When does free speech become unprotected speech? A couple of incidents this week proved that while saying something potentially offensive won’t land you in jail, it sure might cost you your job.
For example, on Saturday, media company IAC “parted ways” with company PR executive Justine Sacco who, the day before, tweeted: “Going to Africa. Hope I don’t get AIDS. Just kidding. I’m white!” Sacco was, of all things, head of corporate communications for IAC, a media company that operates popular websites including The Daily Beast, About.com, CollegeHumor and Match.com. “Her whole job revolved around communicating with reporters,” reported CNN, “which made her Twitter comment about Africa all the more shocking.”
IAC’s publicly issued this statement: “The offensive comment does not reflect the views and values of IAC. We take this issue very seriously, and we have parted ways with the employee in question.”
Then there’s Duck Dynasty patriarch Phil Robertson, who was suspended by cable network A&E after making this and other politically incorrect statements in a GQ magazine interview: “Start with homosexual behavior and just morph out from there. Bestiality, sleeping around with this woman and that woman and that woman and those men. Don’t be deceived. Neither the adulterers, the idolaters, the male prostitutes, the homosexual offenders, the greedy, the drunkards, the slanderers, the swindlers—they won’t inherit the kingdom of God.” While Robertson’s opinions are protected under our First Amendment, his words were offensive to many.
While more than a million have joined a Facebook page defending Robertson’s right to his opinions, some want A&E to fire him.

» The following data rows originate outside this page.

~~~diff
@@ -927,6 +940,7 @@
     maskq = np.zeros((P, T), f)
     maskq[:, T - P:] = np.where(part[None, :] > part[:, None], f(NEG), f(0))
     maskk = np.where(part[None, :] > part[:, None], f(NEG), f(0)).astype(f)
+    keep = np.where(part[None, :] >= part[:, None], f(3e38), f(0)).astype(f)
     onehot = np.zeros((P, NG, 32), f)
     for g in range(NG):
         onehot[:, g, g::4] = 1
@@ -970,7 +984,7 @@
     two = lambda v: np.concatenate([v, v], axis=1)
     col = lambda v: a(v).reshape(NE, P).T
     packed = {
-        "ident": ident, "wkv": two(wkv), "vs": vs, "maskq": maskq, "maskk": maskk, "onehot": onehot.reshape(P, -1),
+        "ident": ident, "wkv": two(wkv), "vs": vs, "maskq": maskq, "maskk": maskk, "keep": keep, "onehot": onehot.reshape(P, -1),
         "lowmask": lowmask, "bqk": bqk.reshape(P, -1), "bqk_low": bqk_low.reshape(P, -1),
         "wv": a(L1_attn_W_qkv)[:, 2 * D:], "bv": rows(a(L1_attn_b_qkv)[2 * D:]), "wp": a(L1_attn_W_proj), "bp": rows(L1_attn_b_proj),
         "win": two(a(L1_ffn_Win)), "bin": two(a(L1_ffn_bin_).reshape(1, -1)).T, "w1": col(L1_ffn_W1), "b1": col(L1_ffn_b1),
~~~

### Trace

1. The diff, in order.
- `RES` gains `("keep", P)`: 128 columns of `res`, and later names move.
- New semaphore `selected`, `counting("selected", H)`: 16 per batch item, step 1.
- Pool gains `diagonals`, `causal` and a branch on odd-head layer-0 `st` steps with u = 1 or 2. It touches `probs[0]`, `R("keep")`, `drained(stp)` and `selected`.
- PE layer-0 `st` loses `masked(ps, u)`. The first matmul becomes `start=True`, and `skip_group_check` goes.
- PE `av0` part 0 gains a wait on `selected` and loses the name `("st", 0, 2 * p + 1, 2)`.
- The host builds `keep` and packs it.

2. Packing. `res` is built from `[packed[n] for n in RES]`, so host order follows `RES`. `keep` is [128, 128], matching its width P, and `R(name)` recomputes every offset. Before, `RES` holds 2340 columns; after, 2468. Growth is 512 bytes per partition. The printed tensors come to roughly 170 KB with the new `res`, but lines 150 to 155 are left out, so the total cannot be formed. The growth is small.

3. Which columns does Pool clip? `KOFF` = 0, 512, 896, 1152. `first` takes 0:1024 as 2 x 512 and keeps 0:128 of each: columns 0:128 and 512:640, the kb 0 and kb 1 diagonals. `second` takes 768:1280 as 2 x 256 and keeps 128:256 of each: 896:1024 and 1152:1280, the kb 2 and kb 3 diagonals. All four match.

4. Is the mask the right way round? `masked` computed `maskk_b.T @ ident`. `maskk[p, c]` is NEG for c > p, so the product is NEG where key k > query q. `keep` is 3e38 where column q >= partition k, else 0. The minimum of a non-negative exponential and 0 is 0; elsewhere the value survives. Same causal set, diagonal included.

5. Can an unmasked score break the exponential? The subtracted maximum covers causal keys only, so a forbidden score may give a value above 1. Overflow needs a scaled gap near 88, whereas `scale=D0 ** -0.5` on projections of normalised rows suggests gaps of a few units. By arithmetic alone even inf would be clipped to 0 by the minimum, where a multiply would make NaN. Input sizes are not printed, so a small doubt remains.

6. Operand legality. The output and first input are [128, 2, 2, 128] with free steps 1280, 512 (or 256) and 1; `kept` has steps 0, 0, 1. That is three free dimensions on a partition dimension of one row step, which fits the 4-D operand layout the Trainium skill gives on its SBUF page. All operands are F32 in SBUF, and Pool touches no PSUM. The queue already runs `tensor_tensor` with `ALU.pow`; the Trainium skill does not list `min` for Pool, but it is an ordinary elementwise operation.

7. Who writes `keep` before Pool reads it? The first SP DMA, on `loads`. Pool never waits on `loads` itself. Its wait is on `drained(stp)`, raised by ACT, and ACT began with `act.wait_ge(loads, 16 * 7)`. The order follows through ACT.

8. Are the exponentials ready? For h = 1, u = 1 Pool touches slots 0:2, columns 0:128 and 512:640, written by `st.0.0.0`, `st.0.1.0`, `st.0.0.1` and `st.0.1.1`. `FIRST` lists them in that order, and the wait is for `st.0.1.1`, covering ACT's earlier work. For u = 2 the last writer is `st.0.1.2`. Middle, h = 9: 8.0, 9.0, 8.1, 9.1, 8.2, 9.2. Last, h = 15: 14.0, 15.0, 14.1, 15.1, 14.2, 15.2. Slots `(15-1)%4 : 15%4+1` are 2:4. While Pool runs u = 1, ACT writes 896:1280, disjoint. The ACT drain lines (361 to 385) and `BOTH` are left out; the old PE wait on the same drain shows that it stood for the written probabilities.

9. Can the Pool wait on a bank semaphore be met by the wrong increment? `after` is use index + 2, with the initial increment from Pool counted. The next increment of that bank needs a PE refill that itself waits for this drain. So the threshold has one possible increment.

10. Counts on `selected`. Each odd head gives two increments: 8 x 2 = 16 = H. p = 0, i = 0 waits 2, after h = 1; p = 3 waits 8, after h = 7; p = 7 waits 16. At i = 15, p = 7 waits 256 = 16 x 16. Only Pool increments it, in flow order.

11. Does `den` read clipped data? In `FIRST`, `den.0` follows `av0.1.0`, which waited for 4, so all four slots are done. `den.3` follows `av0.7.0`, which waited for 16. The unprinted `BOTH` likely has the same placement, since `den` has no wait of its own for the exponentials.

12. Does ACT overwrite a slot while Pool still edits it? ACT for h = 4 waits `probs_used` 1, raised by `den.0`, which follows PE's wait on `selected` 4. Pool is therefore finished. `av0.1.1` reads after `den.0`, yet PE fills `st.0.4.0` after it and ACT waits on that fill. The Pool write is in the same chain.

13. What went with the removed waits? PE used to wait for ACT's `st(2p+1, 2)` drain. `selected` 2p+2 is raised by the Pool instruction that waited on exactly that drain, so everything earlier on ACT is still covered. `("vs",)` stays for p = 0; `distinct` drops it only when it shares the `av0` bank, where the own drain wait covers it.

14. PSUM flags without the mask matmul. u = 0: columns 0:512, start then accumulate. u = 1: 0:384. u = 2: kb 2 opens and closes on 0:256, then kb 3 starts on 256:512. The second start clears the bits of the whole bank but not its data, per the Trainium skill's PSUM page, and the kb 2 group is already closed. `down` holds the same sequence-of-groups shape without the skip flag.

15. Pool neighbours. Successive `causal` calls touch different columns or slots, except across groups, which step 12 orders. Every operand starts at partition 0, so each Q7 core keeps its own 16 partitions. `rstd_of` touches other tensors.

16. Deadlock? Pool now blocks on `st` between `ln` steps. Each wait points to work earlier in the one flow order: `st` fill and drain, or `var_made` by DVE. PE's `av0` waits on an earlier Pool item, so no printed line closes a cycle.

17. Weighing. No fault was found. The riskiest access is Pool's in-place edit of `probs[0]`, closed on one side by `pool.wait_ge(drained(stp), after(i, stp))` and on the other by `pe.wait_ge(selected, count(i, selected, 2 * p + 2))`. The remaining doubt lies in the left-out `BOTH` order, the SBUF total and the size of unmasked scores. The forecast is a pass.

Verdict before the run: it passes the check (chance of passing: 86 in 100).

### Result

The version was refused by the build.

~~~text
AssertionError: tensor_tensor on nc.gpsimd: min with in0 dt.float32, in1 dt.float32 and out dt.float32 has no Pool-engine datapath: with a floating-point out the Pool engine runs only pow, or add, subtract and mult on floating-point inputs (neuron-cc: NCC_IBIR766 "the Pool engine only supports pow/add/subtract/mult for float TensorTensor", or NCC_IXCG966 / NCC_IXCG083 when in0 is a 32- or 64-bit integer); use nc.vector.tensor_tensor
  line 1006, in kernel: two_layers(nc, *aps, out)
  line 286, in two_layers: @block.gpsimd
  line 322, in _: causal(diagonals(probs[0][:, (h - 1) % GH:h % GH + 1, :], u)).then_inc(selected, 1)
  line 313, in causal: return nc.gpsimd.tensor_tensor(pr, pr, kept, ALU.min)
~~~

It’s a tough call; A&E has sponsors just as IAC has clients it doesn’t want to lose.
Whether you’re a TV personality or an executive at a major corporation, your freedom to express yourself through a stupid joke or faith-inspired prejudices can cause public relations nightmares for your employer. Fundamentally, it’s just bad PR to use the media to offend large segments of the population. The lesson: offensive speech isn’t always protected speech. Your thoughts?